TITLE:
Performance Analysis of Optimized Content Extraction for Cyrillic Mongolian Learning Text Materials in the Database
AUTHORS:
Bat-Erdene Nyandag, Ru Li, G. Indruska
KEYWORDS:
Cyrillic Mongolian Language, Content Extraction Formatting, Learning Text Materials Style
JOURNAL NAME:
Journal of Computer and Communications,
Vol.4 No.10,
August
31,
2016
ABSTRACT: This paper had developed and tested
optimized content extraction algorithm using NLP method, TFIDF method for word
of weight, VSM for information search, cosine method for similar quality
calculation from learning document at the distance learning system database.

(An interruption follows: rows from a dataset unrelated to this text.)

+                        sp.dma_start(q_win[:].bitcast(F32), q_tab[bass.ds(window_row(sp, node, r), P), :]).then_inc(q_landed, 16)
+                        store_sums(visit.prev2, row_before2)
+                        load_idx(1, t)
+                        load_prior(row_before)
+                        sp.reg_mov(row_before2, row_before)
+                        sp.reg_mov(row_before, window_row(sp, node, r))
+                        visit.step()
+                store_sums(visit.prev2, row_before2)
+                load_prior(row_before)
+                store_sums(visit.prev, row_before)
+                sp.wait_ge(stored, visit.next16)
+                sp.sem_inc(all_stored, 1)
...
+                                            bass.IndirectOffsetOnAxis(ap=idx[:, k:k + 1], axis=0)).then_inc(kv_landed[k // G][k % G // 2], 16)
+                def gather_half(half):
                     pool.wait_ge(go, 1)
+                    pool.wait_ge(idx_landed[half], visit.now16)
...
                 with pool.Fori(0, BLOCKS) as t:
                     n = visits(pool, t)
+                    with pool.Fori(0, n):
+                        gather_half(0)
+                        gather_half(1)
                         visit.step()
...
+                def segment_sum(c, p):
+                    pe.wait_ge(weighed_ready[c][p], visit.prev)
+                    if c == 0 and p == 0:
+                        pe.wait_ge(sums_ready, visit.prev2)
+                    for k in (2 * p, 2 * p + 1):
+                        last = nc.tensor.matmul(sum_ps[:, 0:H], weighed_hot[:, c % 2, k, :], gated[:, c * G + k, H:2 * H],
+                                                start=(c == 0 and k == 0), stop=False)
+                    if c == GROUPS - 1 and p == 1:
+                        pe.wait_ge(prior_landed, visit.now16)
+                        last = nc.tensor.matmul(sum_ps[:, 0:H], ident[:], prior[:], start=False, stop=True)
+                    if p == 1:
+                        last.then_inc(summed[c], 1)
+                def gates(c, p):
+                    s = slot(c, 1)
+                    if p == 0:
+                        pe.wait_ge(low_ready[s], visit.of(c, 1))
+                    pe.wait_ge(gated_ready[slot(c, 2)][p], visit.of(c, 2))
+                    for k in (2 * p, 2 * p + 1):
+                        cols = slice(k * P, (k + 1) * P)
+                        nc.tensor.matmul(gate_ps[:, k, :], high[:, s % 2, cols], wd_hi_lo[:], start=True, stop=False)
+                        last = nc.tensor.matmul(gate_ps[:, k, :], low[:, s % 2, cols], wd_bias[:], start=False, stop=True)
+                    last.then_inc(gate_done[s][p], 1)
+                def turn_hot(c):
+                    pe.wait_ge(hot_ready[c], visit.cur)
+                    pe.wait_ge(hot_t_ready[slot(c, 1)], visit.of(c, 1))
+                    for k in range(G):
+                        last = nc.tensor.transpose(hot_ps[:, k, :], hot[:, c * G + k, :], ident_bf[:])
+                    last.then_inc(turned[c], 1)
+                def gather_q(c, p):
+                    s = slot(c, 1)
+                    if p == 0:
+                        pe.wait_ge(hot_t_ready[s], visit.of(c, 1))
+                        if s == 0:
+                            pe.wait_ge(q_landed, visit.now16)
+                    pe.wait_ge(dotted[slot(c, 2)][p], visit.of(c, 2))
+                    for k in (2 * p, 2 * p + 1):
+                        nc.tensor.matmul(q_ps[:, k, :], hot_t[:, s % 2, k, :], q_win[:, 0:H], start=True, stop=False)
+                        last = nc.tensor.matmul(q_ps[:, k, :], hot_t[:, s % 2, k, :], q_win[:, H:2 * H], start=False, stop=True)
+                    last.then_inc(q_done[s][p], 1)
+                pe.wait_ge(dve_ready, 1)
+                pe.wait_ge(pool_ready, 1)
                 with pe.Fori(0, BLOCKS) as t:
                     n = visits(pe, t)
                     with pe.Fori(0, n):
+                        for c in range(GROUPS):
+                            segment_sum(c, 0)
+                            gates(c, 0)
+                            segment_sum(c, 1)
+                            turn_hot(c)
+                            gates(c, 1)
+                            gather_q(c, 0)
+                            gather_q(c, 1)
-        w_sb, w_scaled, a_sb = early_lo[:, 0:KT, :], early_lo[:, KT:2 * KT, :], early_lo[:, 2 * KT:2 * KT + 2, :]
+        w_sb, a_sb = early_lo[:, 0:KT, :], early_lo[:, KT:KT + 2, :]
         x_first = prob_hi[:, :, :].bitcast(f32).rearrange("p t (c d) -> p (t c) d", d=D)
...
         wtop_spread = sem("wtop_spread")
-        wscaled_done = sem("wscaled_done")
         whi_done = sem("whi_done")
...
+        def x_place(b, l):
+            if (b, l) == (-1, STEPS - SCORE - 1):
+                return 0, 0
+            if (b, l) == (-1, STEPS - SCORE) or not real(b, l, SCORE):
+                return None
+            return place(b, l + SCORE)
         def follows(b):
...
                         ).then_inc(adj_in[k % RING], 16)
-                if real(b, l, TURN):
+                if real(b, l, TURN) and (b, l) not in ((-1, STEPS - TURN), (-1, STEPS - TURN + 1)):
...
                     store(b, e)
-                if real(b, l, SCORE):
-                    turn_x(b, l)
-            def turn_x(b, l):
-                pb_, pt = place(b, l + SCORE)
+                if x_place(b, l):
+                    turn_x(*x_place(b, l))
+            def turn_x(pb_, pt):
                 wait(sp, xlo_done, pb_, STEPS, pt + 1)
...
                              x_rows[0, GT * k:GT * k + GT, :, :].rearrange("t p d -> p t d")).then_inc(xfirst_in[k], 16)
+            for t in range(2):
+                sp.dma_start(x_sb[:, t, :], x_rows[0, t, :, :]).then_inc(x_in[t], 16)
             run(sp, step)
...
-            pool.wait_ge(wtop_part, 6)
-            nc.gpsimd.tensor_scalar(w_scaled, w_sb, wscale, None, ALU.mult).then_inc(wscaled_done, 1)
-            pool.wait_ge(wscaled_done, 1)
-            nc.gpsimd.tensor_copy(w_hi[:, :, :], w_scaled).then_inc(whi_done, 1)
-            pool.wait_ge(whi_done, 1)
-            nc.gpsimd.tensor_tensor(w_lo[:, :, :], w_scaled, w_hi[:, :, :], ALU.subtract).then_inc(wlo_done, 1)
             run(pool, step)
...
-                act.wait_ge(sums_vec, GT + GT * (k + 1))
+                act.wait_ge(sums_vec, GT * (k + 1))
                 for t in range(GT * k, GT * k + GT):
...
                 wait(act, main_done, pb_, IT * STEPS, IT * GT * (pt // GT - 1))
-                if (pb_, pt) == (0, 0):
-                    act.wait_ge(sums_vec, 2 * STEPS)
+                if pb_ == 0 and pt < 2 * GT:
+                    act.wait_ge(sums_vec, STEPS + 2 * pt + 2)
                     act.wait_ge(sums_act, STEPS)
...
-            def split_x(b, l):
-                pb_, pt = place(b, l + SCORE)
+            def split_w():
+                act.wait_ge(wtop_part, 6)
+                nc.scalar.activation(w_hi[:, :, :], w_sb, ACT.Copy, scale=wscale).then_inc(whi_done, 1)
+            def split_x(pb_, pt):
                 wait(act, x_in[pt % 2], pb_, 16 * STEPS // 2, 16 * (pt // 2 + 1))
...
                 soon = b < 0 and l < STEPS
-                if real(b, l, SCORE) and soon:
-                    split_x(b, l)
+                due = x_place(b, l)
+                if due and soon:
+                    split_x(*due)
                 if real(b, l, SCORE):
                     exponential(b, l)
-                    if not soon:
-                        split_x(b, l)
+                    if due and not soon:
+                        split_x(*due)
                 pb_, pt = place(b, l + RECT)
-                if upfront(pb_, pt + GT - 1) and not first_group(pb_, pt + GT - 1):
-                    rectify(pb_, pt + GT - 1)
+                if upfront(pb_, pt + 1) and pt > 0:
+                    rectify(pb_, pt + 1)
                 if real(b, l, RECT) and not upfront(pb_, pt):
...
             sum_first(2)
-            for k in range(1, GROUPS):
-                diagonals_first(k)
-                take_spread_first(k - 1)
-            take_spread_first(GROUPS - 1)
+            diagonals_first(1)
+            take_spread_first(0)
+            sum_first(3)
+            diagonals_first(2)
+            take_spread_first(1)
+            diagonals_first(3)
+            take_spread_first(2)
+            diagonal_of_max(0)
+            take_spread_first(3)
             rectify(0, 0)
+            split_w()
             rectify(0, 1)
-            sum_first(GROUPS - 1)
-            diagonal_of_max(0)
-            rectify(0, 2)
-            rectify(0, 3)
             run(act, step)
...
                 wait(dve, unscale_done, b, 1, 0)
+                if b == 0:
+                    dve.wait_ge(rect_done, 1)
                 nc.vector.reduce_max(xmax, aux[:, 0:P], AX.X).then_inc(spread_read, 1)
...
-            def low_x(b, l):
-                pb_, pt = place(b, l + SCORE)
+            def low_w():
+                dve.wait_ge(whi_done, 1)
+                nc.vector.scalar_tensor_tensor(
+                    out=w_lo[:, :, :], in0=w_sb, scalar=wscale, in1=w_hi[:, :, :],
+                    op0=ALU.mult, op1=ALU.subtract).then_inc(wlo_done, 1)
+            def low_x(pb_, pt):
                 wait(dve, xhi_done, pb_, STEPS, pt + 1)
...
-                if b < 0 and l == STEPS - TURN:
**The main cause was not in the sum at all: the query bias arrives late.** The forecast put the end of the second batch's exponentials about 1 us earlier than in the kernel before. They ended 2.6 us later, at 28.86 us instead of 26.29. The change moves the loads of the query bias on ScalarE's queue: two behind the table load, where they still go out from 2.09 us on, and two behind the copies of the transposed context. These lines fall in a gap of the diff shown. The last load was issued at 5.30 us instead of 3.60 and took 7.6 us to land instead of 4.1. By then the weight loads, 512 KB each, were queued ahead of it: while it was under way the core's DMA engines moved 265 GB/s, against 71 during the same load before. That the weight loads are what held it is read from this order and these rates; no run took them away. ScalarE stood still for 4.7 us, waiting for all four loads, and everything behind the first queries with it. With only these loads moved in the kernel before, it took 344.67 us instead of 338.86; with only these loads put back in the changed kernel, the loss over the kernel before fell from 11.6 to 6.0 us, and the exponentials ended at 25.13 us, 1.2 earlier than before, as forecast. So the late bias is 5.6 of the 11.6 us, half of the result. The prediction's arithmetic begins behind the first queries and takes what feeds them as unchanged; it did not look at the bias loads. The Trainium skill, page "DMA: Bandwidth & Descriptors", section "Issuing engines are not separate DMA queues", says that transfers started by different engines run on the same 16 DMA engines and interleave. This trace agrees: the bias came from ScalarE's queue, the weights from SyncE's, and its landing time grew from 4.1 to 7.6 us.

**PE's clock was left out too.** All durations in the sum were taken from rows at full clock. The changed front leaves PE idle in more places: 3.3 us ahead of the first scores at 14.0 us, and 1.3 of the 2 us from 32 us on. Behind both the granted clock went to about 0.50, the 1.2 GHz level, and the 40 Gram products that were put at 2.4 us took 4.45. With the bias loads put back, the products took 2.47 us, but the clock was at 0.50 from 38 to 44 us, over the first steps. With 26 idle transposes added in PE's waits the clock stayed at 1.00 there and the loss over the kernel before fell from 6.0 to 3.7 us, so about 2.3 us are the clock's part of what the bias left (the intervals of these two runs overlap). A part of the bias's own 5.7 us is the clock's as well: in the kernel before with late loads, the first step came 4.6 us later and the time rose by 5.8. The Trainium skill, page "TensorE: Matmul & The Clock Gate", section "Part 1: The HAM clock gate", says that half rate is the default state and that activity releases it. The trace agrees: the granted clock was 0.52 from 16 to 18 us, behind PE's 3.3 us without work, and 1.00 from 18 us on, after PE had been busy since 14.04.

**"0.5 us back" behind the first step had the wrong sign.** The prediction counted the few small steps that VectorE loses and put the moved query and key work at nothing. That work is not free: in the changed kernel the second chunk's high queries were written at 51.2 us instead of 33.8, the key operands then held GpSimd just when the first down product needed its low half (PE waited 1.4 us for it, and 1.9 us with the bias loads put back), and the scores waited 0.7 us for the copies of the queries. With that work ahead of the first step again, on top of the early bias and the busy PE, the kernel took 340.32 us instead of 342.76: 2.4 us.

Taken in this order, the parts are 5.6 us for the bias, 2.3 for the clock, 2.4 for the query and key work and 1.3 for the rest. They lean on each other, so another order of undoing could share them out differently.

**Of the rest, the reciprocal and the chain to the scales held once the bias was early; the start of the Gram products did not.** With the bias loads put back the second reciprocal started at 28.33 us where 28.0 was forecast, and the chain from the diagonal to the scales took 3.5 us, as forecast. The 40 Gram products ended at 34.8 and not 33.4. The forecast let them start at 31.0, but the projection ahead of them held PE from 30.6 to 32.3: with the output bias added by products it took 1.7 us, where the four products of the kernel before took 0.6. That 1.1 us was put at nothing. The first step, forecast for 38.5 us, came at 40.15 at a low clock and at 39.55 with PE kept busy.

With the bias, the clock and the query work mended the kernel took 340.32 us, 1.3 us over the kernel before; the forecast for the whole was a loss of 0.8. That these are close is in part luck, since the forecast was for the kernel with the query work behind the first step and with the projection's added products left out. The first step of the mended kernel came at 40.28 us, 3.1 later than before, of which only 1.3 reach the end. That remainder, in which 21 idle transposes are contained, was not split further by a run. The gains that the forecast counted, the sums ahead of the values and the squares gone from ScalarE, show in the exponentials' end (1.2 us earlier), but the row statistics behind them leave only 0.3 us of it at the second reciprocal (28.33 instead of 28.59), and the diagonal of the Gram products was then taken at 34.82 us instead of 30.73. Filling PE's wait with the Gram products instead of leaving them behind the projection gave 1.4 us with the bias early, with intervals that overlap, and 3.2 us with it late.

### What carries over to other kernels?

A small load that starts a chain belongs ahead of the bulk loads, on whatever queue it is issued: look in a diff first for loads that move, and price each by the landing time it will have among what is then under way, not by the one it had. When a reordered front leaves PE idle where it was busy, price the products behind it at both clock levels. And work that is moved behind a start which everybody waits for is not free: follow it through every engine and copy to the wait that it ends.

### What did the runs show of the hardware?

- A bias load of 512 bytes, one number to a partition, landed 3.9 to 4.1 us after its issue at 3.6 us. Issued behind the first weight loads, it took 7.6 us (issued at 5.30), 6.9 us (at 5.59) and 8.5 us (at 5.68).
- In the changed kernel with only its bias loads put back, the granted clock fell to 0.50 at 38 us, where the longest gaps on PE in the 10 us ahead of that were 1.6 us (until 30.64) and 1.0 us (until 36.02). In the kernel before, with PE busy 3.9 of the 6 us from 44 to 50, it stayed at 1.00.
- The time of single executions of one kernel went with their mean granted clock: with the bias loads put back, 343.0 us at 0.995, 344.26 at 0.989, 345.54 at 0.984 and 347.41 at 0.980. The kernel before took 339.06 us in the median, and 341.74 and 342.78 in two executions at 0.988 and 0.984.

This test covered following things: 1) to parse word structure at the distance
learning system database documents and Cyrillic Mongolian language documents at
the section, to form new documents by algorithm for identifying word stem; 2)
to test optimized content extraction from text material based on e-test results
(key word, correct answer, base form with affix and new form formed by word
stem without affix) at distance learning system, also to search key word by
automatically selecting using word extraction algorithm; 3) to test Boolean and
probabilistic retrieval method through extended vector space retrieval method.
This chapter covers: to process document content extraction retrieval
algorithm, to propose recommendations query through word stem, not depending on
word position based on Cyrillic Mongolian language documents distinction.